Here is a fact every AI demo conveniently ignores: your LLM provider will go down. Not "might." Will. They rate-limit you mid-launch, deprecate the model your app depends on, raise prices overnight, and have regional outages. On the day that happens, a single-provider app is simply down — and you find out from your users.
An LLM gateway with a fallback chain is the unglamorous layer that fixes this. It routes each request down a priority list of providers until one succeeds, trips a circuit breaker on the ones that fail, and keeps your agent answering. This is how I built Agent-Routing, extracted from 18 months of running it in production.

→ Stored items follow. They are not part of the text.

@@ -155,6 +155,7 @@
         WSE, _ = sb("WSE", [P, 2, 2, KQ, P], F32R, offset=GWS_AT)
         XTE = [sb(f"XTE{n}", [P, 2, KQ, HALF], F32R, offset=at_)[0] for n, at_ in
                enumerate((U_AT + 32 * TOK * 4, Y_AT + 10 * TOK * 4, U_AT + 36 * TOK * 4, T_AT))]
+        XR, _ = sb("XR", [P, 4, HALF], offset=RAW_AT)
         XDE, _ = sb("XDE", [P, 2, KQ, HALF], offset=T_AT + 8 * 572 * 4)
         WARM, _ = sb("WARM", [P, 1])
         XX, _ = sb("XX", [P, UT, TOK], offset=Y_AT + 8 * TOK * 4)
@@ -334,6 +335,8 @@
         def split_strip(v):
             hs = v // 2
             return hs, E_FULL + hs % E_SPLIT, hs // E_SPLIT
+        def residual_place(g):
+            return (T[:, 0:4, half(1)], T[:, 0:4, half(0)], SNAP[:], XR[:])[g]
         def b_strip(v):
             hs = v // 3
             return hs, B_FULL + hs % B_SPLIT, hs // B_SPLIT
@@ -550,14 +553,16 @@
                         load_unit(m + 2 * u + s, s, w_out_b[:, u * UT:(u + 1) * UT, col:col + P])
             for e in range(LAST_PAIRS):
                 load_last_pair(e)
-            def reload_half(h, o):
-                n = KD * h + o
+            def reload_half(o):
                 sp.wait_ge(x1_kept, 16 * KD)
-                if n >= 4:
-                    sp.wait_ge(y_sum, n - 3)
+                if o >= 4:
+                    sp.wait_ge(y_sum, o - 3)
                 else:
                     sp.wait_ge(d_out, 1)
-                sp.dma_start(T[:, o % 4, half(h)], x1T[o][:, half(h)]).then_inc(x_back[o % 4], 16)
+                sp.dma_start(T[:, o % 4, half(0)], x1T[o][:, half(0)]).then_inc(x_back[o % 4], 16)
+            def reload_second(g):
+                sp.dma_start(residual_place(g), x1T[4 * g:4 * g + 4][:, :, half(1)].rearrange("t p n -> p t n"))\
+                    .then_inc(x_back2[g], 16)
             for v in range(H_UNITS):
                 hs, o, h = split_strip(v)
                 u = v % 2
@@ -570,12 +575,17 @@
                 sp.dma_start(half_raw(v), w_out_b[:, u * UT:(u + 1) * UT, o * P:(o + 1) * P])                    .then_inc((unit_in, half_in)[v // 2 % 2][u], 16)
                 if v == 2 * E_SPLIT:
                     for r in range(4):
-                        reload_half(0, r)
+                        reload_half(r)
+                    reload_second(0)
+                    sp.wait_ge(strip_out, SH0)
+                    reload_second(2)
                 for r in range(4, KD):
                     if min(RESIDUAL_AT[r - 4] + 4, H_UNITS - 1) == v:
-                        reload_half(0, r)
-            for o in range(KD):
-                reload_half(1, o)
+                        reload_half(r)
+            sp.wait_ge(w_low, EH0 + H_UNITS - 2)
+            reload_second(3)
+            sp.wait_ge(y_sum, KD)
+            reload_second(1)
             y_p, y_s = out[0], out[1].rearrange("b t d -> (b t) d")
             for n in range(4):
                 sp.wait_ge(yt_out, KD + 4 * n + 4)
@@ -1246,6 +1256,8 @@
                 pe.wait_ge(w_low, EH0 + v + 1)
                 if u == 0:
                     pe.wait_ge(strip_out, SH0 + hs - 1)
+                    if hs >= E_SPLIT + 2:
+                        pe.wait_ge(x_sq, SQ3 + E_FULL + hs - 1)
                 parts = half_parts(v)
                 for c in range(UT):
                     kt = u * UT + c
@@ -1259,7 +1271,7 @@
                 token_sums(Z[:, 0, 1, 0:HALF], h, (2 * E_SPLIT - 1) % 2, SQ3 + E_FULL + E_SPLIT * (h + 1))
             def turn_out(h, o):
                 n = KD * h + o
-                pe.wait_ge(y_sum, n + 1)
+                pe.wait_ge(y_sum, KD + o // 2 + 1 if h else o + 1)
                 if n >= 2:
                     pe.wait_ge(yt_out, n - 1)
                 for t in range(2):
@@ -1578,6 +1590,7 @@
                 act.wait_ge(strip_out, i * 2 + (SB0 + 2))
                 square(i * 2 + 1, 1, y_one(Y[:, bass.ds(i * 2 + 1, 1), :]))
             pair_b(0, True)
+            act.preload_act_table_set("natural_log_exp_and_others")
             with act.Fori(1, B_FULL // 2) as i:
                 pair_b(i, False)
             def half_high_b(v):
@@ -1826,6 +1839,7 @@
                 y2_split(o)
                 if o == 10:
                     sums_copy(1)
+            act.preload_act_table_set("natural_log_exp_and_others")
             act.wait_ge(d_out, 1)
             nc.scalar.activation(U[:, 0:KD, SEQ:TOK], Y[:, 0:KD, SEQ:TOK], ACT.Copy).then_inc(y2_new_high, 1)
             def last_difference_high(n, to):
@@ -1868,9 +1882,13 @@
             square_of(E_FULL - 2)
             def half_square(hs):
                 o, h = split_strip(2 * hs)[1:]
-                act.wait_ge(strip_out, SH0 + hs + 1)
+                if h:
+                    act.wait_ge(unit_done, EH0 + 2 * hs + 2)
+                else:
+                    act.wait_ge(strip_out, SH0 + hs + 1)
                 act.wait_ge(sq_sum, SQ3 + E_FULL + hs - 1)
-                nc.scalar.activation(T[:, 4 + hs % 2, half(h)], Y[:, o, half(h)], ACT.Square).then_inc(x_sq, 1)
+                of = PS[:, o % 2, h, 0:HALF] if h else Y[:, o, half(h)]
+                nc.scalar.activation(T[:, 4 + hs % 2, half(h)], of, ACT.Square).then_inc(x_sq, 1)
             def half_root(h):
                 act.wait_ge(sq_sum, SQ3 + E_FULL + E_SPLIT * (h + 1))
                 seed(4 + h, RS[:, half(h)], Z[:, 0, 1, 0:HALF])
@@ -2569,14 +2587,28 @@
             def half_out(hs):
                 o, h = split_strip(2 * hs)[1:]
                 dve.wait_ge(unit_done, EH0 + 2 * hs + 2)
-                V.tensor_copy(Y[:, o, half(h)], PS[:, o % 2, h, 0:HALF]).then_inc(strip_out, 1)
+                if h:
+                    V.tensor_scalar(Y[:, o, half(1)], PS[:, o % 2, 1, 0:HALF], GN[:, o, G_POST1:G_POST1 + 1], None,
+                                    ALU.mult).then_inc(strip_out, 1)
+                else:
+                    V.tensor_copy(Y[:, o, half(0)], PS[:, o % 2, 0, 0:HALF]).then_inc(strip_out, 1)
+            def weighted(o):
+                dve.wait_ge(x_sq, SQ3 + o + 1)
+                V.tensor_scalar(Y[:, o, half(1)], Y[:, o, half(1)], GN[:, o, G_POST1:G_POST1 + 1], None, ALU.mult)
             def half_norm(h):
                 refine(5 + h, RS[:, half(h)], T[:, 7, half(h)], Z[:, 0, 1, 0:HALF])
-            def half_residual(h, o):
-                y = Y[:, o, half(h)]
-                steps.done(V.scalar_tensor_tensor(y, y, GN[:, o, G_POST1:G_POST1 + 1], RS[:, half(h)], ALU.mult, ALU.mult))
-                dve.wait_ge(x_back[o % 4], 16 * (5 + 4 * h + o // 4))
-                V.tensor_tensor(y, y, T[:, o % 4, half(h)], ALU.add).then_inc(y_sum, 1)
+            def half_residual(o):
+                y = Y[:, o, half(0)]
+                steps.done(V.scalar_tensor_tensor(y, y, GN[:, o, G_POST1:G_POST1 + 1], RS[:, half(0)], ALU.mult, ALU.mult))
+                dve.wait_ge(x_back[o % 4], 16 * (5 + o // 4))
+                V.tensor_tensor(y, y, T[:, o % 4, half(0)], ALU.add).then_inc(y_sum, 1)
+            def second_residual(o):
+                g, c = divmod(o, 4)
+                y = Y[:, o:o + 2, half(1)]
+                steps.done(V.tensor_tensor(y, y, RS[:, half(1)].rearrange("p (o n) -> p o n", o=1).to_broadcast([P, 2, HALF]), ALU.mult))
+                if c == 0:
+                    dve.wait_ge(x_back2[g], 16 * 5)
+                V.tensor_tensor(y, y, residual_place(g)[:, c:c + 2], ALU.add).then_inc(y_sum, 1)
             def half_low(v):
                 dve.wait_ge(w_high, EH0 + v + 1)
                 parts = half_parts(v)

1. Fallback Chains Per Task Class
Not every task wants the same provider. Code generation, prose, and cheap classification have different best-fit models and different cost tolerances. So the router keys a separate priority chain to each task class:
code: openai -> gemini -> anthropic -> ollama
content: gemini -> openai -> anthropic -> ollama
ui: gemini -> openai -> ollama
simple: openai -> gemini -> ollama
The rule is simple: try the first provider; on failure or timeout, fall through to the next. No API key for a provider? It's skipped. All cloud providers down? A local Ollama model serves the request. The agent never fully stops. My portfolio's own assistant runs a chat chain of free providers this way — NVIDIA NIM → Groq → OpenCode Zen → OpenRouter with a paid model held back as the last-resort safety net.
2. The Session Circuit Breaker
Naive fallback has a hidden cost: if a provider is down, every single request still tries it first, waits for the timeout, and only then falls through. Under load that's thousands of wasted, slow calls. The fix is a circuit breaker — once a provider fails all its models, mark it OPEN for the rest of the session and skip it entirely:
CIRCUIT OPENED: openai failed all models and is marked down for this session.
This is the difference between "degrades gracefully" and "hangs for everyone." The first failure pays the timeout cost; every request after it routes straight to a healthy provider.
3. Budget-Aware Routing
Reliability without cost control is how you wake up to a four-figure bill. The router can take a per-call budget and only route to models whose estimated cost fits:
await router.chat(prompt, system, 'code', 0.3, 4096, budget: 0.001);
// Only routes to models whose estimated cost fits within $0.001
Combined with a free-provider-first chain, this means the expensive model only ever runs when the cheap ones have genuinely failed — the cost ceiling and the reliability floor are the same mechanism.
4. Token Optimization (Free Savings on Every Call)
Before a prompt is sent, the router compresses it: filler words and phrases removed, whitespace collapsed. On verbose prompts that's a routine 10–20% reduction in input tokens — and since you pay per token on every provider in the chain, that saving compounds across every fallback attempt.
5. Guardrails: The Gateway Is Also a Checkpoint
A single choke point for all LLM traffic is the perfect place to enforce safety. The router checks input for prompt injection before it ever reaches a model, and scans output to redact leaked secrets — API keys, JWTs, database connection strings — before returning:
- Input: prompt-injection detection rejects obvious attacks at the door.
- Output: secret-pattern redaction stops a model from echoing a credential into a response.
You can't bolt this on at 40 call sites. You get it for free when every call goes through one gateway.
What I Built
Agent-Routing implements all five: per-task fallback chains, session circuit breakers, budget-aware routing, token optimization, and injection/secret guardrails. The demo runs in mock mode with no API keys. The same router powers the grounded assistant on this site — see how I built the chatbot for it running live, and the concepts behind multi-agent systems for where routing fits in the bigger picture.
If you're tired of AI hype, this is the kind of boring layer that actually decides whether your app survives contact with production.